Your job is to return every line in the data holding the string "psum".

*** Opening of Provided data ***

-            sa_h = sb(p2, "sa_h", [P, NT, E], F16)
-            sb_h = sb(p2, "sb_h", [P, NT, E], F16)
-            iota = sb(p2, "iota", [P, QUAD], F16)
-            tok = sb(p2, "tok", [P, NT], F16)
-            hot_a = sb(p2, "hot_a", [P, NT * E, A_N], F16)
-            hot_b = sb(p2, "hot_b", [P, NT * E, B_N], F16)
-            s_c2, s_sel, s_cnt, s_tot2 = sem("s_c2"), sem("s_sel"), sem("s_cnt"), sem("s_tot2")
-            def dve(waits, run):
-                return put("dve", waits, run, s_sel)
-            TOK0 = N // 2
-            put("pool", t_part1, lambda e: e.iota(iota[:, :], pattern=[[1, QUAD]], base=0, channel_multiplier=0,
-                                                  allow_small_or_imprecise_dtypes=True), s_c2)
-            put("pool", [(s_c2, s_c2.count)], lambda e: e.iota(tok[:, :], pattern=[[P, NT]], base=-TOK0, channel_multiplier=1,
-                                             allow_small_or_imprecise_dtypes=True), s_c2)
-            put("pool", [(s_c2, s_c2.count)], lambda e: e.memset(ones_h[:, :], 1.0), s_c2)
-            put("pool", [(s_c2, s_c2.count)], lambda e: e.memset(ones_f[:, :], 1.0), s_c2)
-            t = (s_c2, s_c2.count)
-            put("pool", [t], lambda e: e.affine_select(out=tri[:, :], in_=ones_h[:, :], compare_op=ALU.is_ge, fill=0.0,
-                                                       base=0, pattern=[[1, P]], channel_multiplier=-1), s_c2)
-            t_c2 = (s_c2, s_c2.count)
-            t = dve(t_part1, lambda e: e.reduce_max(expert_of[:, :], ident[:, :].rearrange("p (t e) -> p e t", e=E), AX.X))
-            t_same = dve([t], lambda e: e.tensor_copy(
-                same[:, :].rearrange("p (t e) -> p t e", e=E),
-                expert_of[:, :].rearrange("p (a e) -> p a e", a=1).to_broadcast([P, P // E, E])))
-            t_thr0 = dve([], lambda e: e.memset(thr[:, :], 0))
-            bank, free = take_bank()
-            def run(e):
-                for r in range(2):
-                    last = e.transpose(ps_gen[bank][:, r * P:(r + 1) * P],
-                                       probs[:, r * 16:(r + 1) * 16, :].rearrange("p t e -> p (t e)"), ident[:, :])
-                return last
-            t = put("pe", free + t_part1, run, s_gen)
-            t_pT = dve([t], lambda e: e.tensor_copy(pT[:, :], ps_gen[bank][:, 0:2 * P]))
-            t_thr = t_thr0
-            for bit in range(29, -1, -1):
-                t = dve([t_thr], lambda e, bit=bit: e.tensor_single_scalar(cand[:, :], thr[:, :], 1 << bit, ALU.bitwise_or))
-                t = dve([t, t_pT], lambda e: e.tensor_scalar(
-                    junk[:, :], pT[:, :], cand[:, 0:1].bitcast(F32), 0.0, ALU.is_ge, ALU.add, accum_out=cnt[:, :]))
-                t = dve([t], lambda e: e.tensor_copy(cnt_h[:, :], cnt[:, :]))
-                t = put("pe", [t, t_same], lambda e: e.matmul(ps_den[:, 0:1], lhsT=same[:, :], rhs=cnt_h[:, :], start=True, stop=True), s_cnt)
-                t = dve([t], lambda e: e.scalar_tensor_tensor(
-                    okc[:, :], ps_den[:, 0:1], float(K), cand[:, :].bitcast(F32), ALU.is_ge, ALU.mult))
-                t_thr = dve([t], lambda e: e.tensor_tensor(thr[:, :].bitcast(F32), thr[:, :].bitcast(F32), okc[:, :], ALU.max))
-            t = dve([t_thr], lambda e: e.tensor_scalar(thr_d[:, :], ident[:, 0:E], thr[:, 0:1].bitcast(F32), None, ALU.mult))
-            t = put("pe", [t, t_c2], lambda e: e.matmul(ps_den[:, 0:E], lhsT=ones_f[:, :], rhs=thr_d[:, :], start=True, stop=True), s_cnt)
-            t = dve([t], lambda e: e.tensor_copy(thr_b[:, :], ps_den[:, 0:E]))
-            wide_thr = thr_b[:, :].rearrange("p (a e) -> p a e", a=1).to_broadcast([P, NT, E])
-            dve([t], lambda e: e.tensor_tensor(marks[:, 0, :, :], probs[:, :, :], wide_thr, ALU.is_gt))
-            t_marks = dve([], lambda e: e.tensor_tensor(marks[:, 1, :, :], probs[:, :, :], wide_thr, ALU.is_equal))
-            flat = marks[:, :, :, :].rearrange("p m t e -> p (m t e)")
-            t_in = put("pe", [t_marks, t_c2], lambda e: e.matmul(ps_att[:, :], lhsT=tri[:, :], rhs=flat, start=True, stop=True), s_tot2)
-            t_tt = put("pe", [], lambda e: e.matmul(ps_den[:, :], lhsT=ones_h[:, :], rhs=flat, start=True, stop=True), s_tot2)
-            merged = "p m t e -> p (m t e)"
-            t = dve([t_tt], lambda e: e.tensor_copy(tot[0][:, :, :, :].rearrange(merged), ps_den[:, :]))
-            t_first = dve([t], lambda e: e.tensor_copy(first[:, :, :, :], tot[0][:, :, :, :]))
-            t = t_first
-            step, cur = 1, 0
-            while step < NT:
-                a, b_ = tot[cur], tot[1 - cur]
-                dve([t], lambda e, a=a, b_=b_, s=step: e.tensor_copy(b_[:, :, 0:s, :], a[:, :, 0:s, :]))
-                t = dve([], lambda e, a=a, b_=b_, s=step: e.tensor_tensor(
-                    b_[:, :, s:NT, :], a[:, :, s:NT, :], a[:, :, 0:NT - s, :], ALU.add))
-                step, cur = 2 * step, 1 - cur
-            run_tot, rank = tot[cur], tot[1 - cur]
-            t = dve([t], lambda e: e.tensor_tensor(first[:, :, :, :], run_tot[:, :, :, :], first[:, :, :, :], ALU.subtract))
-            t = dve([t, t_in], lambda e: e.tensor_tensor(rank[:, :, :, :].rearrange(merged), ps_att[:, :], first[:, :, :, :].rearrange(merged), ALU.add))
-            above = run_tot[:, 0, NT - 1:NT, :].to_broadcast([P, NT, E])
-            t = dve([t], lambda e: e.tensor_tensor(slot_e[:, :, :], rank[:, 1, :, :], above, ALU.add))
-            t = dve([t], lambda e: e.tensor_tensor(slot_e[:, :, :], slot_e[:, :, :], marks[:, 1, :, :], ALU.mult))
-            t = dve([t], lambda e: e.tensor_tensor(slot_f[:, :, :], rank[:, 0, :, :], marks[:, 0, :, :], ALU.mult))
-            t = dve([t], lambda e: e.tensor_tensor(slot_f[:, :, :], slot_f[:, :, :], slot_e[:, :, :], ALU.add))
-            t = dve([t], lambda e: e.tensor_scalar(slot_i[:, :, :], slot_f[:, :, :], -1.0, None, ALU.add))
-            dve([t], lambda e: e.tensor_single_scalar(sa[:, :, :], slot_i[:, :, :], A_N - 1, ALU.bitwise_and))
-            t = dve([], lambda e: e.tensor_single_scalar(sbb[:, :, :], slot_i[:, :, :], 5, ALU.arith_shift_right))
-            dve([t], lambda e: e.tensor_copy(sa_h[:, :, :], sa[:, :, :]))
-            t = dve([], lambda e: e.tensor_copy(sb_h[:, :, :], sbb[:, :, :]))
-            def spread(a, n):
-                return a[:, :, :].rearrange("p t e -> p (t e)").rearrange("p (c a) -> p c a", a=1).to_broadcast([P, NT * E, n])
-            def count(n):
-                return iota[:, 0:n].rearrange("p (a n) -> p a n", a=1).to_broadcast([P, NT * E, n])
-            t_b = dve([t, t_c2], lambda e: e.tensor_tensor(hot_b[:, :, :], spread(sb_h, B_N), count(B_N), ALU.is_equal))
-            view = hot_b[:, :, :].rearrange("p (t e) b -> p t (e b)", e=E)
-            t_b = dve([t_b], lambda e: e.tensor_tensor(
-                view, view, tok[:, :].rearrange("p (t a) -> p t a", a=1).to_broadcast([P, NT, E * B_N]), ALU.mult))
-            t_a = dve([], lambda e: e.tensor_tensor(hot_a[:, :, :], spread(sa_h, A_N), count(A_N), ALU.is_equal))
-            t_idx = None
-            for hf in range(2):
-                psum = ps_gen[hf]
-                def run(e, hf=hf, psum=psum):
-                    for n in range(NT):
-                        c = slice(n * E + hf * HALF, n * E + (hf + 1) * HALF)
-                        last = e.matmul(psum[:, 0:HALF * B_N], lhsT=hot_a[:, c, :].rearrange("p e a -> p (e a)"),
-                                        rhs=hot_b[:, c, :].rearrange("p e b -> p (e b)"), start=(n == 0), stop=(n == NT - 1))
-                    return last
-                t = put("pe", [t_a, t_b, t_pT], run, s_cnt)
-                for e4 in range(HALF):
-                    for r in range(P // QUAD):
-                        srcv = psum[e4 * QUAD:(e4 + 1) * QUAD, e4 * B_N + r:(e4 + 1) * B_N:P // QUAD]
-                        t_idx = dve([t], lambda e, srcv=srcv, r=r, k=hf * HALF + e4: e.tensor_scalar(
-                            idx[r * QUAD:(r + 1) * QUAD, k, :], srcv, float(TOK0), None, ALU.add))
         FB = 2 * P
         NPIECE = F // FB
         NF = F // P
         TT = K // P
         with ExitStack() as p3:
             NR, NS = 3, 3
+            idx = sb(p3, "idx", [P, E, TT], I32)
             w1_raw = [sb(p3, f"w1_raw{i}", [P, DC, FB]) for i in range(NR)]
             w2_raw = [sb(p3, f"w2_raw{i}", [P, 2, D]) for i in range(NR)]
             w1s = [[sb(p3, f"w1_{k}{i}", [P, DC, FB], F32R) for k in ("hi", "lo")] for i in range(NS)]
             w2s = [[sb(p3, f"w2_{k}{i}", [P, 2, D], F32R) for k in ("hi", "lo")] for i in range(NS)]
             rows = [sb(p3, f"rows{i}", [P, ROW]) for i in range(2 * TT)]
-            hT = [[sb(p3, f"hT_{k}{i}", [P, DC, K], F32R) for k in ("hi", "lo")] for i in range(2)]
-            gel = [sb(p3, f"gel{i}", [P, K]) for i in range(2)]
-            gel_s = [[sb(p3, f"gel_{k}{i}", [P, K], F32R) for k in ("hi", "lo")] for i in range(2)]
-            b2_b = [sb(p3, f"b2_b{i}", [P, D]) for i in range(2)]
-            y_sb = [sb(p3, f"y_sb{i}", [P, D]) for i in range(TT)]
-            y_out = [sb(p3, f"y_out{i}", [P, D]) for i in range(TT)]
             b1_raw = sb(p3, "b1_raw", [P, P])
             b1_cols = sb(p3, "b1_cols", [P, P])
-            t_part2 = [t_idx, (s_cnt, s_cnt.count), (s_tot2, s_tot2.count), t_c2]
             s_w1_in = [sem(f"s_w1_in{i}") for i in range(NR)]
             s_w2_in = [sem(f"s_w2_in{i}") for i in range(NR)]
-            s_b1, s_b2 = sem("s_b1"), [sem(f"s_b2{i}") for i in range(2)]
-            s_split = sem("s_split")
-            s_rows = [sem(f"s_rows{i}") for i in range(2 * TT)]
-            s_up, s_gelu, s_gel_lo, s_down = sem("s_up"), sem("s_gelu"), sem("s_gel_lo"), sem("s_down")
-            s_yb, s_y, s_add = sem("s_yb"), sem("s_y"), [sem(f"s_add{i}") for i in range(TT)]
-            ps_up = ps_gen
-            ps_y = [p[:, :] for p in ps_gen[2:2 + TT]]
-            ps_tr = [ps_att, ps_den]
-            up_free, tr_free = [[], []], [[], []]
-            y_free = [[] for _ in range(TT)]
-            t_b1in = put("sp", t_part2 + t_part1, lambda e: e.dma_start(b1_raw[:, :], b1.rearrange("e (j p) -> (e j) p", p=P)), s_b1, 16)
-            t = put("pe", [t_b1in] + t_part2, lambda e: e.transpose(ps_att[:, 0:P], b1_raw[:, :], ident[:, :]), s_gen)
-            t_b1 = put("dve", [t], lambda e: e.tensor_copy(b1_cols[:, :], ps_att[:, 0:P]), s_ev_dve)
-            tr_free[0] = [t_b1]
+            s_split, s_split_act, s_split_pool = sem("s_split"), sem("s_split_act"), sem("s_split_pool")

*** Close of Provided data ***

▶ _Expected answer_:
-                psum = ps_gen[hf]
-                def run(e, hf=hf, psum=psum):
-                        last = e.matmul(psum[:, 0:HALF * B_N], lhsT=hot_a[:, c, :].rearrange("p e a -> p (e a)"),
-                        srcv = psum[e4 * QUAD:(e4 + 1) * QUAD, e4 * B_N + r:(e4 + 1) * B_N:P // QUAD]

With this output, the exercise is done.